Extended Data Figure 4. Inhibition of PHGDH or PSAT1 impairs M2 macrophage function.

a, Expression of genes encoding the serine one-carbon metabolic pathway in naïve (M0), M1 (LPS+IFNγ), or M2 (IL-4) macrophages, assessed by RNA-Seq analysis. b,c, Immunoblot analysis of PHGDH, PSAT1 and β-actin in BMDMs transduced with either retrovirus expressing Luc (b,c), PHGDH (b) or PSAT1 (c) shRNA and stimulated with IL-4. Data are representative of three independent experiments. d,e, Expression of CD206, CD301, PD-L2 and Relmα by IL-4 stimulated BMDMs treated with CBR-5884 (d) or transduced with PHGDH shRNA (e; middle), or transduced with PSAT1 shRNA (e; bottom) (n=3; mean ± s.e.m). Data are representative of three independent experiments. f, Expression of CD206 and CD301 in M0 or LPS+IFNγ (M1) stimulated BMDMs from Psat1^fl/fl or Psat1^fl/fl x LysMCre mice (n=3; mean ± s.e.m). Data are representative of three independent experiments. g, Relative histogram (left) and gMFI (right) of either naïve (M0) or M1 macrophages from PSAT1 wild-type and knockout mice (n=3; mean ± s.e.m). Data are representative of three independent experiments. h,i, Basal OCR and ECAR of wild-type BMDMs treated with IL-4 in the presence or absence of CBR-5884 (h) or transduced with shRNA targeting Phgdh or Psat1 (n=3; mean ± s.e.m) (i). Data are collected from three independent experiments. j, ATP production from BMDMs stimulated with IL-4 in the presence or absence of CBR-5884 (n=3; mean ± s.e.m). All data were analyzed using two-tailed unpaired Student’s t-test (d,f,g,h,j), or ordinary one-way ANOVA with Dunnett’s multiple comparisons test (e,i).

Extended Data Figure 5. Loss of PERK does not result in H3K27m3 histone hypermethylation in pro-inflammatory M1 genes.

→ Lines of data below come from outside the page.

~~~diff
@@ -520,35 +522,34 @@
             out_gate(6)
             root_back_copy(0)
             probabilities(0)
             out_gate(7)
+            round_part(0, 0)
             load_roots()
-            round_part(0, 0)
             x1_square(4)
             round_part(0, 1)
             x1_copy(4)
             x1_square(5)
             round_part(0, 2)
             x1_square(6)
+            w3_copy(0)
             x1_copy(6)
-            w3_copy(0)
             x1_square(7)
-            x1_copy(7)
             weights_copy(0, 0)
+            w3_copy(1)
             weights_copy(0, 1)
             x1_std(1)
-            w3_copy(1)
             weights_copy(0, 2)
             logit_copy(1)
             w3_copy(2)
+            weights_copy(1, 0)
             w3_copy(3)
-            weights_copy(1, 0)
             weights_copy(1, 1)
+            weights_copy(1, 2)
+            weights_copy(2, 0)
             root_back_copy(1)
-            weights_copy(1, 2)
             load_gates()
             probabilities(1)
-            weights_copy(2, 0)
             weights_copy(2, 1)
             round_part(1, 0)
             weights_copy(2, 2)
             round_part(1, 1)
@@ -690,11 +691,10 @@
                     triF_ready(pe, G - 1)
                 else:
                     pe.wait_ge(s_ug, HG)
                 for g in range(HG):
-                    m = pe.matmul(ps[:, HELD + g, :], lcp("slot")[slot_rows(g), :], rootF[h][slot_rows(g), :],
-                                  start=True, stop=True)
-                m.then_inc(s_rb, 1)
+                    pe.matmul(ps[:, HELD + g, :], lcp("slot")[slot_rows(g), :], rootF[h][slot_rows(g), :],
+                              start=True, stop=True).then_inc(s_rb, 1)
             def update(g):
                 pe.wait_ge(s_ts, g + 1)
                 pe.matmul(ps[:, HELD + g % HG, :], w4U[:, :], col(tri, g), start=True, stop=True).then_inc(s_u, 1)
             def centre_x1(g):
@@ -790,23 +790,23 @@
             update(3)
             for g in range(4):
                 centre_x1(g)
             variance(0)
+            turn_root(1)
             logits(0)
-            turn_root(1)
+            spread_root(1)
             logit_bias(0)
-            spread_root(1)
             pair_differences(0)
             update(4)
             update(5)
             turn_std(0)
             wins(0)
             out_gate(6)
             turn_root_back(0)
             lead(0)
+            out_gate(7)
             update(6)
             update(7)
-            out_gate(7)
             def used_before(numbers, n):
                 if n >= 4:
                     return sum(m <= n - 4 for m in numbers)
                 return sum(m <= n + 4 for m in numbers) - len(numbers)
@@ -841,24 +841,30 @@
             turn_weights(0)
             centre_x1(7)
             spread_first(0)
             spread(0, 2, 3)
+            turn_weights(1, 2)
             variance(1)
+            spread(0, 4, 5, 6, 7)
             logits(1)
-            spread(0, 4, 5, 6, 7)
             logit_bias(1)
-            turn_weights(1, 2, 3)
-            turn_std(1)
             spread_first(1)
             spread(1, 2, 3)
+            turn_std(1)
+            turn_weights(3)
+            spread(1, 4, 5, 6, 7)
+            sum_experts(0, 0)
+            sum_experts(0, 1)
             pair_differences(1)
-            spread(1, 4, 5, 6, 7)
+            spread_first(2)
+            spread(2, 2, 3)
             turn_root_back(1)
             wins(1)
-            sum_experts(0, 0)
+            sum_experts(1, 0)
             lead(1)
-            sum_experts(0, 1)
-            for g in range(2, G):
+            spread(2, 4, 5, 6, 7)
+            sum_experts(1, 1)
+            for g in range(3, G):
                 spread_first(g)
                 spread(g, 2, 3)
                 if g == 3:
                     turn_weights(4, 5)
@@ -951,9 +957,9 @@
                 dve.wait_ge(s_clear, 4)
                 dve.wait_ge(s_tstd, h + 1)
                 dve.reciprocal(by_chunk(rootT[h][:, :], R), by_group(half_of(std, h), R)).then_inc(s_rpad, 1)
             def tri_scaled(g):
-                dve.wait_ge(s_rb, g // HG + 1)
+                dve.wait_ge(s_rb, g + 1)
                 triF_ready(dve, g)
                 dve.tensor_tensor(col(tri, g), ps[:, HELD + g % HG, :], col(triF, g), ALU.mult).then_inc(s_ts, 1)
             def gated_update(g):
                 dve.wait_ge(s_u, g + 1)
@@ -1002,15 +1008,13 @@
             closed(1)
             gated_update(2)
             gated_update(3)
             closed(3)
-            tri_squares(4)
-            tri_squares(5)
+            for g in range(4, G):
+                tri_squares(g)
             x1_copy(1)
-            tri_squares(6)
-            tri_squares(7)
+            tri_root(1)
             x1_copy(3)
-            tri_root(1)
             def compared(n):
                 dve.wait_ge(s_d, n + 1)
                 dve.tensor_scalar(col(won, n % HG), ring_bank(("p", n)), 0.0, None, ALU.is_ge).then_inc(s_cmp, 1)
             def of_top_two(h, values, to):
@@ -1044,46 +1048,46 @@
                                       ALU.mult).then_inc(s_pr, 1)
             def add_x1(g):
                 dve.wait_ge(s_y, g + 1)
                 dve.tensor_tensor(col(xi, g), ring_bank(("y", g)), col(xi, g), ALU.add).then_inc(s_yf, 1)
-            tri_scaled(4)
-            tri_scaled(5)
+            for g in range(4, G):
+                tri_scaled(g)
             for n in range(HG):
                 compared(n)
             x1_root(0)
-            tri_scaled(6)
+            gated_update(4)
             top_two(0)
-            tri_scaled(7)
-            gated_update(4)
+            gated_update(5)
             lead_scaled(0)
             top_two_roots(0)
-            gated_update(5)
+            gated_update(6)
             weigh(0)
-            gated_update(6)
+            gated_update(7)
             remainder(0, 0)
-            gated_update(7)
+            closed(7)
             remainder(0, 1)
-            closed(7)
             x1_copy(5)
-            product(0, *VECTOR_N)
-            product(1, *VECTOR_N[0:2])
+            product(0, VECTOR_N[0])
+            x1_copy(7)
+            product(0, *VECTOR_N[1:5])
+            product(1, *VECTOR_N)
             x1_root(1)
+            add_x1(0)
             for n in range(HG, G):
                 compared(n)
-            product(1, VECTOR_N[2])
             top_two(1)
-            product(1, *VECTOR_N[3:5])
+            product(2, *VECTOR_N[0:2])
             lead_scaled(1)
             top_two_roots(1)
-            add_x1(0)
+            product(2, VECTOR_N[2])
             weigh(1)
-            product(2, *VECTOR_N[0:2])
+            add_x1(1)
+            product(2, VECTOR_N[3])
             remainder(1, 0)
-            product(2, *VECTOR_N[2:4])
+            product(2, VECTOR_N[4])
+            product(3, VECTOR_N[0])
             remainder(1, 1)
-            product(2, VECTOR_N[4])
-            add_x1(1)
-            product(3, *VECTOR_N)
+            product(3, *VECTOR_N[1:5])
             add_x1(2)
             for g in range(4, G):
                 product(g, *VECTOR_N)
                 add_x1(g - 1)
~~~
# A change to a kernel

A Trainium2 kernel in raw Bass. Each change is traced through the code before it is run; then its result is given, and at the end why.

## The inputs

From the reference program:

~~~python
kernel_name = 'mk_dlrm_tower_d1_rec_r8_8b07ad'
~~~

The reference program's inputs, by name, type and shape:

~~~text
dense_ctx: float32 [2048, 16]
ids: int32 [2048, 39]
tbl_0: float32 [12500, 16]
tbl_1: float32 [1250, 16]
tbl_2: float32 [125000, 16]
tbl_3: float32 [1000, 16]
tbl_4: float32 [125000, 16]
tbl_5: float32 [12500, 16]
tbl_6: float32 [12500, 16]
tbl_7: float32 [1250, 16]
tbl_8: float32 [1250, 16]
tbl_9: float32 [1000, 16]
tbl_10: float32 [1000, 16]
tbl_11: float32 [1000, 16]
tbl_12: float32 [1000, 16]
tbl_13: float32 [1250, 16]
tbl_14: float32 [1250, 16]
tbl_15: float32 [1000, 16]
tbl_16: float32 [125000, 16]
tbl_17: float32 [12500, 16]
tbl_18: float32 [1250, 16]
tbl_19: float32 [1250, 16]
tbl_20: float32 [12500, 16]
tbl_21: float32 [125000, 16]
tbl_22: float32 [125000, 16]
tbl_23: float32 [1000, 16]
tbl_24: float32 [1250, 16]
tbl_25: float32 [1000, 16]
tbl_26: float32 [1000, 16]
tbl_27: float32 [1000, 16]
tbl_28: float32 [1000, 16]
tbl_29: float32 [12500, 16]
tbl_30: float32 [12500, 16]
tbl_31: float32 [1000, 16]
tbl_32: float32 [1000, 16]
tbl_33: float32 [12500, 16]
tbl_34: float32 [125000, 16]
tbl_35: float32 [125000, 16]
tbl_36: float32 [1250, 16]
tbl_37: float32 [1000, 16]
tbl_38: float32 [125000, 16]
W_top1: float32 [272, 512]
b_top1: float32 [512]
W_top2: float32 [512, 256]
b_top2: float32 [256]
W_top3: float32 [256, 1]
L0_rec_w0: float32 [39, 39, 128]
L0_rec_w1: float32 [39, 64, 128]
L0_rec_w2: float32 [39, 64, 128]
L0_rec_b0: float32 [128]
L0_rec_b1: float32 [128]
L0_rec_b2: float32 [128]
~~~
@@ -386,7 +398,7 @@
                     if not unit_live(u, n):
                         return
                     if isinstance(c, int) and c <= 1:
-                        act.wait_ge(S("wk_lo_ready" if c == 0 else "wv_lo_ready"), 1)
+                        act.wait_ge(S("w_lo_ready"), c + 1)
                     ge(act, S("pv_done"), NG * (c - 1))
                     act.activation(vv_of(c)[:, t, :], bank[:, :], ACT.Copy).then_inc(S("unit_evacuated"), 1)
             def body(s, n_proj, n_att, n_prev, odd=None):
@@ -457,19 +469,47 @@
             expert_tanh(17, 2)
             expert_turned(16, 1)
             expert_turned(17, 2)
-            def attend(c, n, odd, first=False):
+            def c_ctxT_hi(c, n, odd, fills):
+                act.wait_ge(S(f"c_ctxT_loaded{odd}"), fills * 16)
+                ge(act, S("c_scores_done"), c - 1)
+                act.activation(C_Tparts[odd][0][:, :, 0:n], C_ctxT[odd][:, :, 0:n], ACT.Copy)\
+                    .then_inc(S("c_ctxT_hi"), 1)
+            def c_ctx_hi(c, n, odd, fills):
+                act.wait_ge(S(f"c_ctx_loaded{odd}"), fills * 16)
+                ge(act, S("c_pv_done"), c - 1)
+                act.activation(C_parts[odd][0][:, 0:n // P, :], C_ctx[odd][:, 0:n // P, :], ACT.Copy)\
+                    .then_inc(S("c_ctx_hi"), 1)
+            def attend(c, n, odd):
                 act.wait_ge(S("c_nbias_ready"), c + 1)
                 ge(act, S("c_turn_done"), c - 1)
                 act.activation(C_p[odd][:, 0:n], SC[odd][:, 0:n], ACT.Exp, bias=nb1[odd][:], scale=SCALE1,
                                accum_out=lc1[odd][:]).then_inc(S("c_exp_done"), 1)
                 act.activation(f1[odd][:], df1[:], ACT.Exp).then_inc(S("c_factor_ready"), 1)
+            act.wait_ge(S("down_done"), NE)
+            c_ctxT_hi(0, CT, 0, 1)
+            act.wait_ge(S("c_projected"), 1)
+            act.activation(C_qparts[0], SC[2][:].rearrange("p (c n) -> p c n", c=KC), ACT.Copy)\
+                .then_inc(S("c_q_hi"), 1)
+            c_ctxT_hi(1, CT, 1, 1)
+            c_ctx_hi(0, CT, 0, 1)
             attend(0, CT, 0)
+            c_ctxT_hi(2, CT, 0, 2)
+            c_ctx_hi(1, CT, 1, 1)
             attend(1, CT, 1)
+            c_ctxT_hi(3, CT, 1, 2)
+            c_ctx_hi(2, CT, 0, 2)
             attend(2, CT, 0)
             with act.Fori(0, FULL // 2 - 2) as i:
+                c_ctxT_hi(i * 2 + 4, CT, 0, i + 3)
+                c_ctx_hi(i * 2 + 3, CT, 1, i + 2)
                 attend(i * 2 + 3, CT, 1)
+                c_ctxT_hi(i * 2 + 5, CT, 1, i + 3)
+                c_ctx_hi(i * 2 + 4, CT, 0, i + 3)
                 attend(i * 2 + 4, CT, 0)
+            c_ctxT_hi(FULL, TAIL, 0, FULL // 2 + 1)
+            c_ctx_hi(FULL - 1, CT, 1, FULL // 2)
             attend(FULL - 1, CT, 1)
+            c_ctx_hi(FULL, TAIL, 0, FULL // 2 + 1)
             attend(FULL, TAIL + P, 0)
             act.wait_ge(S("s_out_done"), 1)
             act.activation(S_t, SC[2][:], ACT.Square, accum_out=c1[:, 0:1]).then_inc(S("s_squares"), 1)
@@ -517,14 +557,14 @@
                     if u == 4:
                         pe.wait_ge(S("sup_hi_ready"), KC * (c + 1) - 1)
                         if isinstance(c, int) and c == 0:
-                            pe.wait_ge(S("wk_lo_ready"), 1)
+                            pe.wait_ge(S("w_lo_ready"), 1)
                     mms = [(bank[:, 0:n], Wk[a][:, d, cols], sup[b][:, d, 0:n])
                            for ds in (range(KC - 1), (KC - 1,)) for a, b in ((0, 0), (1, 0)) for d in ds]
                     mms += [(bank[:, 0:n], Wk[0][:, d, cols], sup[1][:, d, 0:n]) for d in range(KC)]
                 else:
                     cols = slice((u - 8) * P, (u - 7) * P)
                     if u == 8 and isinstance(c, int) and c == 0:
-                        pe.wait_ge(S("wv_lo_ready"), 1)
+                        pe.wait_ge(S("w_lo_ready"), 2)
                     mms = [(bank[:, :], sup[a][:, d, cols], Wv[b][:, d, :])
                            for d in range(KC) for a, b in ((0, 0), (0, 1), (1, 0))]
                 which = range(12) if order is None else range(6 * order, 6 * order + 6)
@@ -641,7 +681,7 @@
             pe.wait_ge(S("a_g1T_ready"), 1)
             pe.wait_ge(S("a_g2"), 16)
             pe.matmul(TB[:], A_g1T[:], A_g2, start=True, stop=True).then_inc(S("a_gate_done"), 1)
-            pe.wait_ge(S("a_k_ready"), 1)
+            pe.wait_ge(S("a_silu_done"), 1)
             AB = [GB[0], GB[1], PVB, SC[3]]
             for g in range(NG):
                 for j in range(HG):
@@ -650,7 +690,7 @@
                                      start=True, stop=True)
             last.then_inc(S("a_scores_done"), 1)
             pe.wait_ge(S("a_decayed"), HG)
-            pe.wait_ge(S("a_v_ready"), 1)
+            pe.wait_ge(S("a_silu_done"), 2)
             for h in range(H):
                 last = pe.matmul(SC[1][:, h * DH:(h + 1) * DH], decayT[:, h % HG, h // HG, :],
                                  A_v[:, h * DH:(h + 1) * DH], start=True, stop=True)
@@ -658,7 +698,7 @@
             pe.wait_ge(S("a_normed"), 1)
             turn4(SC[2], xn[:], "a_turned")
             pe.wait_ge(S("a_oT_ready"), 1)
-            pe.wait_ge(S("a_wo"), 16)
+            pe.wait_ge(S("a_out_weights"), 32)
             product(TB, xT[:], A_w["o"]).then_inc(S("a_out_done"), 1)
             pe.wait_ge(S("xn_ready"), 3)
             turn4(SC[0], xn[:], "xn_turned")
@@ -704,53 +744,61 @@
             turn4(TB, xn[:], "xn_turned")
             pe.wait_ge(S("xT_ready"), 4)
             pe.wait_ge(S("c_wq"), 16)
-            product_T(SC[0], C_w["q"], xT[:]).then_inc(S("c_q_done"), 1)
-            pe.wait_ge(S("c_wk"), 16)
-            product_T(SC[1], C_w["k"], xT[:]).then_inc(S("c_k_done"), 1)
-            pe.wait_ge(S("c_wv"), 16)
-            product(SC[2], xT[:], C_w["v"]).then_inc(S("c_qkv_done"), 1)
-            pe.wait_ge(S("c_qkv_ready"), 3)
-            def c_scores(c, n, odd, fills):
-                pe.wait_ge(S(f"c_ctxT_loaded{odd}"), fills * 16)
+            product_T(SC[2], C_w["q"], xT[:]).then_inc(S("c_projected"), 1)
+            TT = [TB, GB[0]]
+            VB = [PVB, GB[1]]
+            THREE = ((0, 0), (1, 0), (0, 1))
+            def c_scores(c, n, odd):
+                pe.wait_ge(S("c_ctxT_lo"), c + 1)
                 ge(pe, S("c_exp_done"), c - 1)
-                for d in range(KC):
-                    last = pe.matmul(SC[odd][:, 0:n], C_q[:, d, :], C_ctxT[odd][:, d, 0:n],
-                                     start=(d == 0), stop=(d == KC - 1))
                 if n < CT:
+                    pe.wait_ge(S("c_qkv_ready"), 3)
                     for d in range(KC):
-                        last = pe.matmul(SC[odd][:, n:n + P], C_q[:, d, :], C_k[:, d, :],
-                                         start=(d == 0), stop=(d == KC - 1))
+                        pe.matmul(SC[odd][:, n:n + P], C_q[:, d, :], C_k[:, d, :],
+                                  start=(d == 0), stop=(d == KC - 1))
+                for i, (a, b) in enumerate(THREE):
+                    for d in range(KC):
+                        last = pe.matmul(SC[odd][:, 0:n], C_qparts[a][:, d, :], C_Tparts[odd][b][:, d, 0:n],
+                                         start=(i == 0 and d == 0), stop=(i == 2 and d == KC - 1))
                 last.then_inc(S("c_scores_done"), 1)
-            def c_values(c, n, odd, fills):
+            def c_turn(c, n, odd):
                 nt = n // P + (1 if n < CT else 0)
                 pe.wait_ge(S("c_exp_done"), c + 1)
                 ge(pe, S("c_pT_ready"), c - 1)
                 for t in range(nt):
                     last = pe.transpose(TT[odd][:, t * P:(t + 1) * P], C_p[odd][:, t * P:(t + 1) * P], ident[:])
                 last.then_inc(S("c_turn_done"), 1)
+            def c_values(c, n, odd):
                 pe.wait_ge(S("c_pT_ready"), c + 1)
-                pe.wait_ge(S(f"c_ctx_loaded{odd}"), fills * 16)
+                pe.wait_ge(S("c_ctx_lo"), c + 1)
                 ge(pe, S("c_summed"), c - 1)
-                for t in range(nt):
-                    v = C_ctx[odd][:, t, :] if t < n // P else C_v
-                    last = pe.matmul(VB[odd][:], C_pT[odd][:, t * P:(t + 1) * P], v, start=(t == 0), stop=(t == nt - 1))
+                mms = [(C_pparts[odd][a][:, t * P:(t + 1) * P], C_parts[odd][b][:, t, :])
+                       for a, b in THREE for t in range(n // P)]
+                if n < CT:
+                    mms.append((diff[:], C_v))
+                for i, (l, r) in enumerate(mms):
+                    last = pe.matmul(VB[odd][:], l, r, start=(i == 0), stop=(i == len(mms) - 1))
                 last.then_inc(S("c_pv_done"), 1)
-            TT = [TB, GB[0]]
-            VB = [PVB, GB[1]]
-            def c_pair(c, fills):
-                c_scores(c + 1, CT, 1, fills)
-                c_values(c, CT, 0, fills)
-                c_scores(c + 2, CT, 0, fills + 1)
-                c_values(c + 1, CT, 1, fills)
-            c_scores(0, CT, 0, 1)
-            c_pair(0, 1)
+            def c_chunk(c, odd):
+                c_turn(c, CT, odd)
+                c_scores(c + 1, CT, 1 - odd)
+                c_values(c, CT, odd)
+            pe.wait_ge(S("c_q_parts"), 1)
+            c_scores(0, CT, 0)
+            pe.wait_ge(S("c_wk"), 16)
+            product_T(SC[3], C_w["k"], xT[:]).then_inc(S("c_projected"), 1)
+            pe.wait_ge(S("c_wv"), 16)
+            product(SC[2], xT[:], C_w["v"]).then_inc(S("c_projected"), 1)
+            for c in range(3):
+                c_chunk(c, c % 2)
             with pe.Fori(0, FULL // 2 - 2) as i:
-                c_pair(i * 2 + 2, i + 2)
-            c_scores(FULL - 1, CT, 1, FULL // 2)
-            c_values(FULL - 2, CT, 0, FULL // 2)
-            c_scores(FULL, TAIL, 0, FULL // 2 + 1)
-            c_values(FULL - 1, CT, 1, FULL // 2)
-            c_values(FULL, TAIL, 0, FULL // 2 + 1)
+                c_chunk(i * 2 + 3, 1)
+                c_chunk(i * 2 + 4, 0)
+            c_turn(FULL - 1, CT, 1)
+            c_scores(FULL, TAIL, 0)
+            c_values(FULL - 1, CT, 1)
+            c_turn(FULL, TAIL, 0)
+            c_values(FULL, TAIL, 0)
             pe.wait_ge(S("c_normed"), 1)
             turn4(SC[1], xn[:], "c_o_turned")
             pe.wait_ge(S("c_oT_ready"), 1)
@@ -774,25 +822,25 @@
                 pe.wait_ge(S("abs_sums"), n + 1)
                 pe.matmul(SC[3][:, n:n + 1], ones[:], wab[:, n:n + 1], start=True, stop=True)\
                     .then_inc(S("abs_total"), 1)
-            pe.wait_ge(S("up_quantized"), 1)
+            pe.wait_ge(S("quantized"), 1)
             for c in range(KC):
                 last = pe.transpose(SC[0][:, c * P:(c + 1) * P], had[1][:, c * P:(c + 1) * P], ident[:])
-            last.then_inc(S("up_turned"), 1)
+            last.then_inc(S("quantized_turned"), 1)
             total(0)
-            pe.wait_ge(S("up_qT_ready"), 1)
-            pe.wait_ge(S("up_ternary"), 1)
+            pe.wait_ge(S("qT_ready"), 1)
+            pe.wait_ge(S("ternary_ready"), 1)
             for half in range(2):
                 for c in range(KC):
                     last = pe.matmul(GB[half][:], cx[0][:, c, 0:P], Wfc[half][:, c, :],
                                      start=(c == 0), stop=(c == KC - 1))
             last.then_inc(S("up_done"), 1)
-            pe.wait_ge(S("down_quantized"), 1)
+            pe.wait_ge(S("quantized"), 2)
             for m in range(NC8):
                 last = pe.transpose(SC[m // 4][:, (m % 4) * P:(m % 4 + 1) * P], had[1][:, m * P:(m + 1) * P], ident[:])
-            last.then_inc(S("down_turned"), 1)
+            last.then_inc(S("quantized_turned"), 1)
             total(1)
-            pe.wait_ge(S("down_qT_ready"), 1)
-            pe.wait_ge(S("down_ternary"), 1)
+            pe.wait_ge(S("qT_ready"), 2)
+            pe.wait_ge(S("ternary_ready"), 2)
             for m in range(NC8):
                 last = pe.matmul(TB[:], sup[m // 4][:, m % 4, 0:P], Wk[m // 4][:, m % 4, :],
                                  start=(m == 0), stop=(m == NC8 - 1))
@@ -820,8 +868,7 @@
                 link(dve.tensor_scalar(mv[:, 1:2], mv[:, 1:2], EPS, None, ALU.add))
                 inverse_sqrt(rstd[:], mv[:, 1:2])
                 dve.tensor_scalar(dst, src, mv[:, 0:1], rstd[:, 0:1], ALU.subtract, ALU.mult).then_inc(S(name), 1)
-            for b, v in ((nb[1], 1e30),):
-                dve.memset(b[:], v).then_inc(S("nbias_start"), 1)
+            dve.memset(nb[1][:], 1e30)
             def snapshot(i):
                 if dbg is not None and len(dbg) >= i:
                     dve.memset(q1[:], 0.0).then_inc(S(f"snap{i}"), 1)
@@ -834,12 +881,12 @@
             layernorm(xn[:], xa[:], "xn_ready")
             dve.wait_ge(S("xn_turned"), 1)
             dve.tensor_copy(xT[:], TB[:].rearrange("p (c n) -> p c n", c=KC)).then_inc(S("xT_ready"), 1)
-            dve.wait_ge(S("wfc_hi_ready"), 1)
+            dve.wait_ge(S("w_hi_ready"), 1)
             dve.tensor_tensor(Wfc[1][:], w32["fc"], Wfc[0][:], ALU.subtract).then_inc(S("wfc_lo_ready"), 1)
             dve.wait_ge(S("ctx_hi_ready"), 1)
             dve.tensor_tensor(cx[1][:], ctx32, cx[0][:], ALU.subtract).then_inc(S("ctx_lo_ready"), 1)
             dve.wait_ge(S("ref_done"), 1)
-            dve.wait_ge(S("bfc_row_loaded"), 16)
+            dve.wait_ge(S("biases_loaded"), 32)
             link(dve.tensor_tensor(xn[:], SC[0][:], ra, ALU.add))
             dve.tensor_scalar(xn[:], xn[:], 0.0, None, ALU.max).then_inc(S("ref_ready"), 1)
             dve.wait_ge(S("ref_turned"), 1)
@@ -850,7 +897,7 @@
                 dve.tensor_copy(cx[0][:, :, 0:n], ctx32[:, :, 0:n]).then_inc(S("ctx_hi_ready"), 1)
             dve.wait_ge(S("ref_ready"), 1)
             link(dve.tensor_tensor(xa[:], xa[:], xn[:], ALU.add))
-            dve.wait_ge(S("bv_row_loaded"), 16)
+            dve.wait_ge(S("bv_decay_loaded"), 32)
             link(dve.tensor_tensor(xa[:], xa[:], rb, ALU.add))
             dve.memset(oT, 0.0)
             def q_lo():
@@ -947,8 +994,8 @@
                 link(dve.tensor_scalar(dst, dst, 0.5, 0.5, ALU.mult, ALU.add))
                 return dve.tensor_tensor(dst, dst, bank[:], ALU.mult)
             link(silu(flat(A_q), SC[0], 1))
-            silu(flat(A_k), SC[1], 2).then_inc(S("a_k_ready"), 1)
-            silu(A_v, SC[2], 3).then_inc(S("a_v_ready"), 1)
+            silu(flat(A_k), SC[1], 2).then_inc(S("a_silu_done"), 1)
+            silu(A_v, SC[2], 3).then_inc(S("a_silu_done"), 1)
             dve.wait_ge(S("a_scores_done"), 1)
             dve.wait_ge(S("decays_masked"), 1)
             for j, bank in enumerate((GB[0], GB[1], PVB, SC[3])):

a,b, qRT-PCR analysis of Jmjd3 expression from PERK wild-type/knockout (a), or PSAT1 wild-type/knockout (b) BMDMs stimulated with IL-4 (n=2; mean ± s.e.m). Data are collected from two independent experiments. c,d, Immunoblots of PERK, Jmjd3 and β-actin in M0, M1, and M2 BMDMs from PERK wild-type and knockout mice (c) or from PSAT1 wild-type and knockout mice (d). Data are representative of two independent samples. e, Changes in gene expression of targets associated with H3K27me3 from PERK wild-type or knockout BMDMs stimulated with IL-4 (M2; left) or LPS+IFNγ (M1; right). f, H3K27me3 histone modifications of Irf4, Pparg, Phgdh and Mgl2 from PERK wild-type and knockout BMDMs in the presence or absence of LPS+IFNγ. g, H3K27me3 histone modifications of selected genes associated with pro-inflammation from naïve (M0), LPS+IFNγ (M1) or IL-4 (M2) stimulated PERK wild-type or knockout macrophages. All data were analyzed using two-tailed unpaired Student’s t-test (a,b).

Extended Data Figure 6. Therapeutic PERK inhibition in mouse melanoma model.

a, Schematic of the experimental design for small molecule inhibitor treatments. b, Frequency of tumor-infiltrating immune cells (TAMs, TILs, DCs, MDSCs, and NK cells) from B16-F10 tumor-bearing mice with treatment of either DMSO (Vehicle), GSK2656157, or NCT-503. Tumors were harvested on day 16. (n=10 mice per group; mean ± s.e.m). Data are collected from two independent experiments. c, Body weight of tumor-bearing mice given the indicated treatments (n=9 mice per group; mean ± s.e.m). Data are collected from two independent experiments. d, Schematic of the experimental design for the treatment of αPD-1, GSK2656157, and αPD-1 + GSK2656157. Data were analyzed by ordinary one-way ANOVA with Dunnett’s multiple comparisons test (b,c).